> "I do get your point, though, which can be boiled down to saying: what's the point of studying equilibrium solutions if the system is being driven by external forces, so there is no equilibrium."
Distinction perhaps between equilibrium and steady-state. Tidal cycles for a given geographical location will not deviate from predictions over decades. Even though this has the properties of a stationary equilibrium, we are taught that this should be referred to as steady-state behavior since forcing is supplied externally. The only equilibrium behavior observable for this system would be to remove the moon and the sun, and only then will the sea surface achieve a stable "equilibrium" level.
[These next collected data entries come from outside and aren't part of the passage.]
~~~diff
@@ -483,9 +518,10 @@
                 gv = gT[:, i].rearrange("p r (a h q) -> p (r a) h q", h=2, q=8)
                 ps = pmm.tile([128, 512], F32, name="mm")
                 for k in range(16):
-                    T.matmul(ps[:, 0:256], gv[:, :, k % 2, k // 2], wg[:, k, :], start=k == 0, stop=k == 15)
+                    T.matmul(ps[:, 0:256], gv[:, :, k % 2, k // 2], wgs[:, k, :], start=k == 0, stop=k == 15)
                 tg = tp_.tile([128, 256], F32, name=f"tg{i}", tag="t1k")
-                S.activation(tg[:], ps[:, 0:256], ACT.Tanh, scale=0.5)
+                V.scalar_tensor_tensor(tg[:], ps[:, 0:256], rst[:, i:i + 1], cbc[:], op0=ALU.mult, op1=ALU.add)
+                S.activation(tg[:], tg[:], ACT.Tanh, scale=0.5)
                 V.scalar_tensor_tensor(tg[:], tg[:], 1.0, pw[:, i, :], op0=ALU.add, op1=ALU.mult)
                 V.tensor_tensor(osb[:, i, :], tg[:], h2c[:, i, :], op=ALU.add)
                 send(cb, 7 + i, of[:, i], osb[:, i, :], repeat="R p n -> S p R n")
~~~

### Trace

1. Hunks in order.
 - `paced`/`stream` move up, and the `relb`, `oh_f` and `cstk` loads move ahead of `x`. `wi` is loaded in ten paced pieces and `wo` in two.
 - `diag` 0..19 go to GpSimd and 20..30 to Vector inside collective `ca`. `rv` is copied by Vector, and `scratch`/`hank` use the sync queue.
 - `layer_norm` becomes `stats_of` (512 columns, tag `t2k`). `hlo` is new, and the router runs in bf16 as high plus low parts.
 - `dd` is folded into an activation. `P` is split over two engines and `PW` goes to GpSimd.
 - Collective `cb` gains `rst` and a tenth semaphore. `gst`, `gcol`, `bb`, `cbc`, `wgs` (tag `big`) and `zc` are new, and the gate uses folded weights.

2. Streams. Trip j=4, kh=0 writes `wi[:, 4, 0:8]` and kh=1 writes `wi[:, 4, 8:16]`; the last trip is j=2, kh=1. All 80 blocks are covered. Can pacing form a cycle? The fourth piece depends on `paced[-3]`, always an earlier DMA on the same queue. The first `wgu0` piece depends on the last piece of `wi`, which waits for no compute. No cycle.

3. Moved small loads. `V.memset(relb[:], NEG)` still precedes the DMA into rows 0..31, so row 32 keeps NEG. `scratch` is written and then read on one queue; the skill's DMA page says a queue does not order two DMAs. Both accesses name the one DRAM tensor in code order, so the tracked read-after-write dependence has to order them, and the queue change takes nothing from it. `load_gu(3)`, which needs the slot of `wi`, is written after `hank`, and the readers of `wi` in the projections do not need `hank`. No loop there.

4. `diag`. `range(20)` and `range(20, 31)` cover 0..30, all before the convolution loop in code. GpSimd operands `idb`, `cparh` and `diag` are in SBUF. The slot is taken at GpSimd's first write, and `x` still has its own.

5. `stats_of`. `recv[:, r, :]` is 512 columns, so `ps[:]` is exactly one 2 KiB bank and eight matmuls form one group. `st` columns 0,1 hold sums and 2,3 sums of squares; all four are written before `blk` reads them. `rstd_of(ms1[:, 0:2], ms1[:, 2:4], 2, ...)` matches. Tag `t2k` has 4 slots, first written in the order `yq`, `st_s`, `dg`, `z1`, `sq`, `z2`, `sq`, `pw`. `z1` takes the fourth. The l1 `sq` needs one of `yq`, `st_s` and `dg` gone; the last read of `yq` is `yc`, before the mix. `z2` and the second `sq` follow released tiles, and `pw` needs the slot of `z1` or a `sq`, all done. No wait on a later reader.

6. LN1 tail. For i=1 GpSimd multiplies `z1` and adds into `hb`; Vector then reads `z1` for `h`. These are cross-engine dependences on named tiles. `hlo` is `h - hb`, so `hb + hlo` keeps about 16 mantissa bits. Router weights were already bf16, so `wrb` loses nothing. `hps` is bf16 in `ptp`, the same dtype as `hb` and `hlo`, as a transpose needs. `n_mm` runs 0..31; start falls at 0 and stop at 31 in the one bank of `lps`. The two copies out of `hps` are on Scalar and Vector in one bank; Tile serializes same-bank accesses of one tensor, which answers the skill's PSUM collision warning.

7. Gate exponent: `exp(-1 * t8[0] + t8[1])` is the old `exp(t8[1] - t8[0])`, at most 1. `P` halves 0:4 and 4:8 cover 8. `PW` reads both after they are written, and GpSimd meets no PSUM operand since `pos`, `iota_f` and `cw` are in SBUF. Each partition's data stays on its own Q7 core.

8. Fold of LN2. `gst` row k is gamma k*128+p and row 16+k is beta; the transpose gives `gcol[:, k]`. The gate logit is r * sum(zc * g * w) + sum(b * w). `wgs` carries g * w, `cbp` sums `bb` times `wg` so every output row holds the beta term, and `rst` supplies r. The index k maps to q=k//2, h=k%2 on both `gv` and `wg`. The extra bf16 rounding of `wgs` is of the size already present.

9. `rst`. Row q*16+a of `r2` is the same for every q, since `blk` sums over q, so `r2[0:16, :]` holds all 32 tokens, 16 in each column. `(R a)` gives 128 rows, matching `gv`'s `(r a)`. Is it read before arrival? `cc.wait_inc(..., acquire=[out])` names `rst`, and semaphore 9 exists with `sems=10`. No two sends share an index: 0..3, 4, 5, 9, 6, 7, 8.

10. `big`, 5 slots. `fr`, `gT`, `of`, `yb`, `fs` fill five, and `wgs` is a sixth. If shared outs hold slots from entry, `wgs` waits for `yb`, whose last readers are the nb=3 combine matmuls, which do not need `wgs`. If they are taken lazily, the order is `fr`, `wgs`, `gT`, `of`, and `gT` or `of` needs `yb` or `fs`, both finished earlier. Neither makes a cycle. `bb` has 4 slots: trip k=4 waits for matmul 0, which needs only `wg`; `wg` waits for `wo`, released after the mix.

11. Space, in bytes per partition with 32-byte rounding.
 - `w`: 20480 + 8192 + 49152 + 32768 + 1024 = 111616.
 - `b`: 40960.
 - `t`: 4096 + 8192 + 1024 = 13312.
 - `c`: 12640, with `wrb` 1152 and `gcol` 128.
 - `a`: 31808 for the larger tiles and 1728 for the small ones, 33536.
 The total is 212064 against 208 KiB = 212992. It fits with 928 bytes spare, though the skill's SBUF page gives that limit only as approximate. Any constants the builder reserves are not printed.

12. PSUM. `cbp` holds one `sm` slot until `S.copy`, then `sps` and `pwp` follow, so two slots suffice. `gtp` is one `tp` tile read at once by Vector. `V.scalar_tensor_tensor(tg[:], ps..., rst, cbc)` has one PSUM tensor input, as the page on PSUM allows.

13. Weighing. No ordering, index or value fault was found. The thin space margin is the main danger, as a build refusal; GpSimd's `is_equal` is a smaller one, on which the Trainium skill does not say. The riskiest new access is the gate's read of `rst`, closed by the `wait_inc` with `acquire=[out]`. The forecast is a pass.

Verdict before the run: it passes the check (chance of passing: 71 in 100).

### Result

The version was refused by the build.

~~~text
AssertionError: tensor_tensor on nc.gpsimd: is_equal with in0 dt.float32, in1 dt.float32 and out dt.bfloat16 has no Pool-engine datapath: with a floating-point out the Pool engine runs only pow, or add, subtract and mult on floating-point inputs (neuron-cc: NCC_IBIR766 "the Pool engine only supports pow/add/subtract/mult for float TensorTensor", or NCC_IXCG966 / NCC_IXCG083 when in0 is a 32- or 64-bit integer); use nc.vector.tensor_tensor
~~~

Isn't that wild? The equilibrium calculation is trivially uninteresting. This happens in electrical circuit theory as well:
> ["The simplest example is a broken circuit vs a closed circuit consisting of a battery and a wire. The first is in equilibrium, the second is in a steady state."](https://forum.allaboutcircuits.com/threads/difference-between-steady-state-and-equilibrium.70546/)
The "broken circuit" is essentially the one where someone clipped a connection and the circuit doesn't do anything. Totally uninteresting, yet that's the definition for equilibrium.
But then if [one reads further across disciplines](http://www.projects.bucknell.edu/LearnThermo/pages/Equilibrium%20and%20Steady%20State/equilibrium-and-steady-state.html):
> "Equilibrium and Steady State. A state of chemical equilibrium is reached when the concentration of reactants and product are constant over time (Wikipedia). ... In contrast, steady state is when the state variables are constant over time while there is a flow through the system (Wikipedia)."
In terms of tidal forces only, the Earth/Moon/Sun (+other planets) system is closed to other flows. So perhaps by definition, the observed tidal cycles actually are the equilibrium solution. Or that whatever caused the initial orbital motions long ago, and in the context of extremely low dissipation of energy, the tides are still part of a natural response to the original (solar-system formation) stimulus.